RECORDS FOR THIS EXERCISE:
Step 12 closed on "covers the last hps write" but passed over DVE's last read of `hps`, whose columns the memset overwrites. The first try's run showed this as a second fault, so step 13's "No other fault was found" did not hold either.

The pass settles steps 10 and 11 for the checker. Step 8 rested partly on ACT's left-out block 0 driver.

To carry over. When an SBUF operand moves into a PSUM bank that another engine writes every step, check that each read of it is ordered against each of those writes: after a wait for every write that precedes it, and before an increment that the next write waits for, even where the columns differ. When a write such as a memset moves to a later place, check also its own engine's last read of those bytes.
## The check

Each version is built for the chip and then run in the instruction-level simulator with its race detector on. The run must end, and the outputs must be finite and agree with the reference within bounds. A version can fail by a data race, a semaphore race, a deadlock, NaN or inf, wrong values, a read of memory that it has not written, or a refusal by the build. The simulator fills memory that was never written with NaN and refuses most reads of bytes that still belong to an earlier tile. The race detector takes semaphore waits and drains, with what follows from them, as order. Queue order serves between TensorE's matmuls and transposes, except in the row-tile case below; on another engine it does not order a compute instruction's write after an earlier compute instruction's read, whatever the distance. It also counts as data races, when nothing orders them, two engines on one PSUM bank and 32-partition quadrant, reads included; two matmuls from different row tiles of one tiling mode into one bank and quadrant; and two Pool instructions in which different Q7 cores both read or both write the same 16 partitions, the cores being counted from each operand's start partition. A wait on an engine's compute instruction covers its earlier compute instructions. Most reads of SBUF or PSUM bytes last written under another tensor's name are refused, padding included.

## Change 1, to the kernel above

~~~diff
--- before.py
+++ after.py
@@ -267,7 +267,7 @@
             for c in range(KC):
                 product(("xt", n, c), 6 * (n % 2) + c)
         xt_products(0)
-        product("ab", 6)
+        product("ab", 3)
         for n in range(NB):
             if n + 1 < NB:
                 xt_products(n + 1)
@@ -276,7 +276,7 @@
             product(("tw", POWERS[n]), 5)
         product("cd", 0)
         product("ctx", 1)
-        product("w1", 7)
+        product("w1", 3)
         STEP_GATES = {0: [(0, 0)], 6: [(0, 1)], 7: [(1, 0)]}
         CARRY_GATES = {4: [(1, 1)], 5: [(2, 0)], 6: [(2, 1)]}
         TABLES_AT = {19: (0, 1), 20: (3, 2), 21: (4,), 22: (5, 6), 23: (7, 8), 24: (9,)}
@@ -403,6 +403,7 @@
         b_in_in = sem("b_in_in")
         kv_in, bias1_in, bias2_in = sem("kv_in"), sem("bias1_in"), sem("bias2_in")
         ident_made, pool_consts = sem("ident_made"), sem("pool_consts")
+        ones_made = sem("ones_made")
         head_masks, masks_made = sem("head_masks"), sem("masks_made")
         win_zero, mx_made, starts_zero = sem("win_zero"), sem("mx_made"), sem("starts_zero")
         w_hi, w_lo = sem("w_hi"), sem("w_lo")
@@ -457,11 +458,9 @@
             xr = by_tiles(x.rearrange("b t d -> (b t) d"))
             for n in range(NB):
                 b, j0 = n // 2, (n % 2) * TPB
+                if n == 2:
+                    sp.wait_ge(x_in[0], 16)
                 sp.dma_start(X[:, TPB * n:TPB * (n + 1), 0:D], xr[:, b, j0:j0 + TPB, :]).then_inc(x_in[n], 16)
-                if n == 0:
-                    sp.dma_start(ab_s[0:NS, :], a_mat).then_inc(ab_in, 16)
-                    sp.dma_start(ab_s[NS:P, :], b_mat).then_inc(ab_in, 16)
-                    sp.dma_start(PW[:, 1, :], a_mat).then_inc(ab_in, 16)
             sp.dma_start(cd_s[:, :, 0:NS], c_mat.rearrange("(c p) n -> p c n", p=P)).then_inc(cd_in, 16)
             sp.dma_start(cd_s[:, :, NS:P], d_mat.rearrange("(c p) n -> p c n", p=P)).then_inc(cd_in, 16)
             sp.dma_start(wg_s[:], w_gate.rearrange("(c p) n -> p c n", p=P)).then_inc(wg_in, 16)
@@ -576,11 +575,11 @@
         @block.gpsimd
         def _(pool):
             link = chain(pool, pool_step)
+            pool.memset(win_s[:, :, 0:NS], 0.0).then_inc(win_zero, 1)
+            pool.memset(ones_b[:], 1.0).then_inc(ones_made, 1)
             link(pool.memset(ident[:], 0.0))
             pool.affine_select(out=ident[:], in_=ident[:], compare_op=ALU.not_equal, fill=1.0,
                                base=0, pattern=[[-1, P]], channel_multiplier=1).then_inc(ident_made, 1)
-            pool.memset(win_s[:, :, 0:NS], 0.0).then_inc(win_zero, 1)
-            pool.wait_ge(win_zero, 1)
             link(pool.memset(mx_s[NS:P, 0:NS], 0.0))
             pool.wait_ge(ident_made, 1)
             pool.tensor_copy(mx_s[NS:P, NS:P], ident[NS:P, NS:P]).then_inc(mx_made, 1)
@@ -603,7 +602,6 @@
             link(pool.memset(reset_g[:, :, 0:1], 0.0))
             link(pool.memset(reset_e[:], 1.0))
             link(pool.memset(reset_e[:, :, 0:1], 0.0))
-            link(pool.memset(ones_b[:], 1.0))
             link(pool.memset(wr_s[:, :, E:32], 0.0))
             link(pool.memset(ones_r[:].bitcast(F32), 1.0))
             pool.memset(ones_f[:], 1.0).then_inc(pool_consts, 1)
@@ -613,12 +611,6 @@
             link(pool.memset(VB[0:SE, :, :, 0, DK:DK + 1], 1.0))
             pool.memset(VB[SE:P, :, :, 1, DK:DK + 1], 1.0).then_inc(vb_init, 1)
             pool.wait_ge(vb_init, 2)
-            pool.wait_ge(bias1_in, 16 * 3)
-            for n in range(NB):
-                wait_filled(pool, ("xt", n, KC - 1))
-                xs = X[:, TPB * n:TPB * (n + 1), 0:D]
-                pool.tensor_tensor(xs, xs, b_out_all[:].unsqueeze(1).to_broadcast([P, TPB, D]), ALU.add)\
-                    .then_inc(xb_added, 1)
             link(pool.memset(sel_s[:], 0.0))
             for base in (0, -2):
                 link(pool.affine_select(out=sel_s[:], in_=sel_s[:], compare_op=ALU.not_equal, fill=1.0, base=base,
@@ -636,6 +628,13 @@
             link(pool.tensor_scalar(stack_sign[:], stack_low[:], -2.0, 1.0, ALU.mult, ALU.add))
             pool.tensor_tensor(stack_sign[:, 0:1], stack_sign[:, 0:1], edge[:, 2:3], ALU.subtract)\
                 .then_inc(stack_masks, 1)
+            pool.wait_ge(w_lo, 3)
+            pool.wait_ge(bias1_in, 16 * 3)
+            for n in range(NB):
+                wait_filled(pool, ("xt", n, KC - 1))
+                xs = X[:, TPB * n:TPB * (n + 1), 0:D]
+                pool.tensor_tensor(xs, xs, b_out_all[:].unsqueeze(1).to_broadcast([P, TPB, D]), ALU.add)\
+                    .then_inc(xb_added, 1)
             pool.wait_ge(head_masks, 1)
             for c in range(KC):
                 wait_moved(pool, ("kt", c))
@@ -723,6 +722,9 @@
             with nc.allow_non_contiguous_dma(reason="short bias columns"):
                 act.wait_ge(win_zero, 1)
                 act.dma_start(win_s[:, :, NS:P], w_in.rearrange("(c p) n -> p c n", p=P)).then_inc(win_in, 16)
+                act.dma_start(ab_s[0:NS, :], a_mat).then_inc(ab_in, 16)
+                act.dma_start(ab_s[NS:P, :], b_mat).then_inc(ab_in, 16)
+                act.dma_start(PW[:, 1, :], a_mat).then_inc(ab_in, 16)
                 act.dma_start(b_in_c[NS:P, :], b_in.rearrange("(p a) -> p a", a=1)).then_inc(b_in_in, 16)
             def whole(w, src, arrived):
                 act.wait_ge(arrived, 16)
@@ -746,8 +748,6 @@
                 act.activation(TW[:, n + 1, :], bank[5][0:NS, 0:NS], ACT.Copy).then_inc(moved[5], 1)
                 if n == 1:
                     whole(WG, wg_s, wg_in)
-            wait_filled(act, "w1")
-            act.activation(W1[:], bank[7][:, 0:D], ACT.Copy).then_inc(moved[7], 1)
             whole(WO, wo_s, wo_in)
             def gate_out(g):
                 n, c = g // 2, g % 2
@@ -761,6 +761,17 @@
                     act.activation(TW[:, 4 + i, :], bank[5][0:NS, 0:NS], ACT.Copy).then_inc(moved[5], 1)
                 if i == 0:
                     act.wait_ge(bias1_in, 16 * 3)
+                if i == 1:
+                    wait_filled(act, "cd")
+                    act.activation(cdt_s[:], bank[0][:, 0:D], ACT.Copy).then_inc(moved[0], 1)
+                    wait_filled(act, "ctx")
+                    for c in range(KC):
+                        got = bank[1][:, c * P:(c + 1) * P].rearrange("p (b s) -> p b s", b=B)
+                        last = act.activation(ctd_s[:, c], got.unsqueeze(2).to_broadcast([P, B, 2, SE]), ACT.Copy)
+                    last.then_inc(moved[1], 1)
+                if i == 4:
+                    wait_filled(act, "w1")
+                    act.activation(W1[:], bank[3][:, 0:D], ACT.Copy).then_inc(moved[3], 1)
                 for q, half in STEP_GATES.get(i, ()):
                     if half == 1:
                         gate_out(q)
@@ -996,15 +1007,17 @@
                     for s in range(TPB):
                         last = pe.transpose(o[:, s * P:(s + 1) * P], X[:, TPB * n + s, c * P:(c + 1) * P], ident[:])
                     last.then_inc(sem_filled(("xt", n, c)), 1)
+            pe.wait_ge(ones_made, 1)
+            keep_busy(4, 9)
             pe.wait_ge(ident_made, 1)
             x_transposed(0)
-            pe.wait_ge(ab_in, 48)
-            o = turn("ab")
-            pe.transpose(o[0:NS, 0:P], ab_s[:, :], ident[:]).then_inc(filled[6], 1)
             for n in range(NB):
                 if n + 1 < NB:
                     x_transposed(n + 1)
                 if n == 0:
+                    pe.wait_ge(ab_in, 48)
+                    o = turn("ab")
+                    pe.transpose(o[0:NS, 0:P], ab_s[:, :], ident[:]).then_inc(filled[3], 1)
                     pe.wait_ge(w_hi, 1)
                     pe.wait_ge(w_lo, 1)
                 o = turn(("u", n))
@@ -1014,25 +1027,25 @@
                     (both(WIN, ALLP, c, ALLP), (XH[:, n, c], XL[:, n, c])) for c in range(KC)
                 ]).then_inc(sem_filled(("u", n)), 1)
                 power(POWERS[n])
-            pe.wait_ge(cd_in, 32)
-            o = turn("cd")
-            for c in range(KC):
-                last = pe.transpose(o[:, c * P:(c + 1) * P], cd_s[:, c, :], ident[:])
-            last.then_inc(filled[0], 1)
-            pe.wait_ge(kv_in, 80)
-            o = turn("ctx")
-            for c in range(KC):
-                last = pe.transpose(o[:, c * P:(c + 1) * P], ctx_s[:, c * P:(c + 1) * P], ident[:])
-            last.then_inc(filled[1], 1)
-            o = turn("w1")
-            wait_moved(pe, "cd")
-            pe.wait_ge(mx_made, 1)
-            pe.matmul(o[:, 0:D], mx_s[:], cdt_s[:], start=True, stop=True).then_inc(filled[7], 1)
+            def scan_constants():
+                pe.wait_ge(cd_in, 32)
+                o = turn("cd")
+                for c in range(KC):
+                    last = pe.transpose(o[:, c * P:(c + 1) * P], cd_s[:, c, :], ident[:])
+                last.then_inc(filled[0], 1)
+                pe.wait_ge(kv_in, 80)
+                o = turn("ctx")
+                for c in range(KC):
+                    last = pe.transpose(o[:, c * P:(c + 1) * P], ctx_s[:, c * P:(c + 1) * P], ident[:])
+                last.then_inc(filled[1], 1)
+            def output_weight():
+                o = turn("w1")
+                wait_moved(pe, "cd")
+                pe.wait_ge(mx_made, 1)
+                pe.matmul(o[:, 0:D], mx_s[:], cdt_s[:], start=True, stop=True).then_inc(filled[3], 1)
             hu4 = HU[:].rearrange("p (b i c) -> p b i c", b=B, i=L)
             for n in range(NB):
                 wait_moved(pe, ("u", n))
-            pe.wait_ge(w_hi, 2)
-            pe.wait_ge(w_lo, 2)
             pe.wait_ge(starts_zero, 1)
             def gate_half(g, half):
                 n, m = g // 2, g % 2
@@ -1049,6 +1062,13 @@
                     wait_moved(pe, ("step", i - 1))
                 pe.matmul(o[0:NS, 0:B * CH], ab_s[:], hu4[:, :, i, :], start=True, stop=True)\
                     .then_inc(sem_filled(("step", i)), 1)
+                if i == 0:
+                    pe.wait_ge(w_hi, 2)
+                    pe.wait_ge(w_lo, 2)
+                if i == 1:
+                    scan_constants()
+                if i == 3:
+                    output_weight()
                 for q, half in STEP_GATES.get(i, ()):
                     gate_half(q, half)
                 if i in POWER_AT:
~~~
...
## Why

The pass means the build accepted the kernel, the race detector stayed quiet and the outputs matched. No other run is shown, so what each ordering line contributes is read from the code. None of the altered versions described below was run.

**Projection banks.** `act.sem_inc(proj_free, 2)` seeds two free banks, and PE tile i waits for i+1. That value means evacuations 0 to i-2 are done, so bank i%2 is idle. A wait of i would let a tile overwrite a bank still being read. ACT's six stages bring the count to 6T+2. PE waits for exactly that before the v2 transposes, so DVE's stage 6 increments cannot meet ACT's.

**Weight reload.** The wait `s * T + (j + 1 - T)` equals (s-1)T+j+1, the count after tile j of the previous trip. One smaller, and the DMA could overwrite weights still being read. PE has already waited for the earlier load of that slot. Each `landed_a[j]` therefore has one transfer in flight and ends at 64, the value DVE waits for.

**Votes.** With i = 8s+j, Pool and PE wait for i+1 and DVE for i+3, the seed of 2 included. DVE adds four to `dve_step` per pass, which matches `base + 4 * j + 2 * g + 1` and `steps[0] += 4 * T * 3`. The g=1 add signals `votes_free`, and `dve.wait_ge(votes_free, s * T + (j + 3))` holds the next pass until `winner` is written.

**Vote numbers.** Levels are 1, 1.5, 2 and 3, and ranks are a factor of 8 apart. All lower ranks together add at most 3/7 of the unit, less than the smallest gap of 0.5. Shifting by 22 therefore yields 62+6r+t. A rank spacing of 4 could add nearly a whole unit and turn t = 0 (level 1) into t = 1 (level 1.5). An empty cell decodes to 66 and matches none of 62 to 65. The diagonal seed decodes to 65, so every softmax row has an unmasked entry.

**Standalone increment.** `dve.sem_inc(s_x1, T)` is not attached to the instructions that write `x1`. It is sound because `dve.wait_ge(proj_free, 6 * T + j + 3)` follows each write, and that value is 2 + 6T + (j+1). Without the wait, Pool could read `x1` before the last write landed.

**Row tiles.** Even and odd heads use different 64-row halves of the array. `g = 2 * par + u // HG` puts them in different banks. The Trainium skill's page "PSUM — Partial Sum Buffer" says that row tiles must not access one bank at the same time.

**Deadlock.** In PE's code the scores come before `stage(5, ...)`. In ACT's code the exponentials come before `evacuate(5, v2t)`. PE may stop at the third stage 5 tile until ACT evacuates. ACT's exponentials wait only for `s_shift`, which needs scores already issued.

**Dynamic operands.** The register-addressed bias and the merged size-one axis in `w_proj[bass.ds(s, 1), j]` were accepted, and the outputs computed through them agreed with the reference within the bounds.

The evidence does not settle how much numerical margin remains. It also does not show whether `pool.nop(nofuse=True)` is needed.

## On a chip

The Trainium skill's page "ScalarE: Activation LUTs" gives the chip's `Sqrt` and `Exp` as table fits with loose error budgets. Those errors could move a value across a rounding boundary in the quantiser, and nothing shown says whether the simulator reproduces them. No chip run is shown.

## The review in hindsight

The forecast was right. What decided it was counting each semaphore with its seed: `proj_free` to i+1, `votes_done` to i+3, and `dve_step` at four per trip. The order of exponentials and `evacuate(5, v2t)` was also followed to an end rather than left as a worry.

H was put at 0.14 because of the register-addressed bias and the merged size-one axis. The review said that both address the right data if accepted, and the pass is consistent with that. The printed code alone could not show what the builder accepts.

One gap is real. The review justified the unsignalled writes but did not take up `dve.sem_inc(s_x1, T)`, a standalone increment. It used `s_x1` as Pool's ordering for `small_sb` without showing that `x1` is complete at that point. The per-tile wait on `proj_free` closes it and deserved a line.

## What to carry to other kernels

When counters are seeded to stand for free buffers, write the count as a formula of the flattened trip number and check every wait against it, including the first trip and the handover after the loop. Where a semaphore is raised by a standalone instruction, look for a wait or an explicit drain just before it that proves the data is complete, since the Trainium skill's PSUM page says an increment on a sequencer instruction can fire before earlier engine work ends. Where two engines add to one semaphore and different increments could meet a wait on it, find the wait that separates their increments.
---
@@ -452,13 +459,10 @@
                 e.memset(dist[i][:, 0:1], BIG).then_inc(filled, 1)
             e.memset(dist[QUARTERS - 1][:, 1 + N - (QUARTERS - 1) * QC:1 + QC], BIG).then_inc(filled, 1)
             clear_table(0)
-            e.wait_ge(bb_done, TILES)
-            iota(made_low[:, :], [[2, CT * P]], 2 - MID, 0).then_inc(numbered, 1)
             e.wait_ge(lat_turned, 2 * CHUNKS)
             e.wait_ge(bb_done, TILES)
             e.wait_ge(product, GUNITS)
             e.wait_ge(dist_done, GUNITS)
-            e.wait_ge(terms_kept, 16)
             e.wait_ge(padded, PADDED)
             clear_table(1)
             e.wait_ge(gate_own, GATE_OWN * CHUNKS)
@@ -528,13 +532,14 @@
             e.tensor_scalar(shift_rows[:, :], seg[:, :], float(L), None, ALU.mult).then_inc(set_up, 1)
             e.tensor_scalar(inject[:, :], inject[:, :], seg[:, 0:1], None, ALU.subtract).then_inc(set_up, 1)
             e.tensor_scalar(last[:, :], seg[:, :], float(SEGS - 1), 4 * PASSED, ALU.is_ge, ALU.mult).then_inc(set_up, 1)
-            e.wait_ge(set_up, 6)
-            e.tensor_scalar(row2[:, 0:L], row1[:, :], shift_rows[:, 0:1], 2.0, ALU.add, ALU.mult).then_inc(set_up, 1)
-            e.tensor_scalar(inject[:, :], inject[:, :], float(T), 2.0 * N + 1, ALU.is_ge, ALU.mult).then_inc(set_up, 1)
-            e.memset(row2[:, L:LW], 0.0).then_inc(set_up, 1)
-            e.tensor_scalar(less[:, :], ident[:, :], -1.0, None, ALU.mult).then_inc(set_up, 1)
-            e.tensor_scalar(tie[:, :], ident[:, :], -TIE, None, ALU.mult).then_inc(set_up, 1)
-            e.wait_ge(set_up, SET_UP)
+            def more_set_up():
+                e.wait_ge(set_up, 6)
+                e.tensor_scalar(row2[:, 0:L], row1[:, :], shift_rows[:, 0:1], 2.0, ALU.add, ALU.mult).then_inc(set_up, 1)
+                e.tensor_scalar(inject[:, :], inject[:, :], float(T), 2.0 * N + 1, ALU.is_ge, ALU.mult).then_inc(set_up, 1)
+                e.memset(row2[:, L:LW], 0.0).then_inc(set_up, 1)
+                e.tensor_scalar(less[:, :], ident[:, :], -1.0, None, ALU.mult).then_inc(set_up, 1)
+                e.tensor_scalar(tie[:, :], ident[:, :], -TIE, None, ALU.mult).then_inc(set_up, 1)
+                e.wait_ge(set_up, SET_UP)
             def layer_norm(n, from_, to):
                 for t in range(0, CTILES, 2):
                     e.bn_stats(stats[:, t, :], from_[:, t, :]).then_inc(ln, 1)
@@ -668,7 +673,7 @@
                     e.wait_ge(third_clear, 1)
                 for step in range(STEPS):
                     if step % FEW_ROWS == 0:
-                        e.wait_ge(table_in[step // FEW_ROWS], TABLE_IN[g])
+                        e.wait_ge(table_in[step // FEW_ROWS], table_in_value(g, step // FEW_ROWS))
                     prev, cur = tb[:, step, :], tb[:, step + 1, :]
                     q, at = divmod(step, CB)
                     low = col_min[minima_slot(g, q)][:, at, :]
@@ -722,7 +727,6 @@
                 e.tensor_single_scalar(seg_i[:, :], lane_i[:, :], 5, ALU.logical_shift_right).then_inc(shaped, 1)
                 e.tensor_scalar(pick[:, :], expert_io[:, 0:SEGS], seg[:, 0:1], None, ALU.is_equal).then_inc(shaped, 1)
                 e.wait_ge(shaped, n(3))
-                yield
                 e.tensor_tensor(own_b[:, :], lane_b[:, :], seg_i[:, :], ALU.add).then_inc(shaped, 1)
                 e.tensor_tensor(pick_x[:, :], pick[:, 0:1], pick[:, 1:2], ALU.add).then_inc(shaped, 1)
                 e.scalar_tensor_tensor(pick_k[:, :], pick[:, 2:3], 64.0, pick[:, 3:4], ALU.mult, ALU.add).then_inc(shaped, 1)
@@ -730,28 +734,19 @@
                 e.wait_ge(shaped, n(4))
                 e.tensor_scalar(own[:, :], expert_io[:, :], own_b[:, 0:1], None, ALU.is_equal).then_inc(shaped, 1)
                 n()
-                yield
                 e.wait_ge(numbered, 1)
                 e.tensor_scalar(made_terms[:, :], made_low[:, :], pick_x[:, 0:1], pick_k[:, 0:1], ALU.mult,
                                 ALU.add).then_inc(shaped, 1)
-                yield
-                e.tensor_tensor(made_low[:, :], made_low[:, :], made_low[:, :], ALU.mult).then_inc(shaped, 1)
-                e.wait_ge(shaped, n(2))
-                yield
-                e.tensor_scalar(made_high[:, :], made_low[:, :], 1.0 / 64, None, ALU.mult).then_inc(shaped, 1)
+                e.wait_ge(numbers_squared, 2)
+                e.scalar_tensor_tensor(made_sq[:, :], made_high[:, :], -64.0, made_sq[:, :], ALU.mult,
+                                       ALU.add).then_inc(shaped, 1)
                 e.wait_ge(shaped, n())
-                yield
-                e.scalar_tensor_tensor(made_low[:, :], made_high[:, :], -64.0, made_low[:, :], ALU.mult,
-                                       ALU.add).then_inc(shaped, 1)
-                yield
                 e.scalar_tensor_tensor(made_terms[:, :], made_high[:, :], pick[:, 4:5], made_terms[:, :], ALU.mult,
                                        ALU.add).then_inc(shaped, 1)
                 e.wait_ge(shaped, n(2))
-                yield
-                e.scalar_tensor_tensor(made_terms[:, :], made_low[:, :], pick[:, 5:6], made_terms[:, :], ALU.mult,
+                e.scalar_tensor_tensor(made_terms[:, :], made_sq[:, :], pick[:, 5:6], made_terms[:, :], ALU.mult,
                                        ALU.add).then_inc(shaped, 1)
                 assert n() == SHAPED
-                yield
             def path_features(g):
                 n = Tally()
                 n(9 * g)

REQUIRED ACTION: Using only the entries above, output the line with "e.wait_ge(shaped, n(3))", the line with "own_b[:, 0:1], None, ALU.is_equal).then_inc(shaped, 1)", and all lines between them, exactly as they stand.

RESULT OF THE TASK:
                 e.wait_ge(shaped, n(3))
-                yield
                 e.tensor_tensor(own_b[:, :], lane_b[:, :], seg_i[:, :], ALU.add).then_inc(shaped, 1)
                 e.tensor_tensor(pick_x[:, :], pick[:, 0:1], pick[:, 1:2], ALU.add).then_inc(shaped, 1)
                 e.scalar_tensor_tensor(pick_k[:, :], pick[:, 2:3], 64.0, pick[:, 3:4], ALU.mult, ALU.add).then_inc(shaped, 1)
@@ -730,28 +734,19 @@
                 e.wait_ge(shaped, n(4))
                 e.tensor_scalar(own[:, :], expert_io[:, :], own_b[:, 0:1], None, ALU.is_equal).then_inc(shaped, 1)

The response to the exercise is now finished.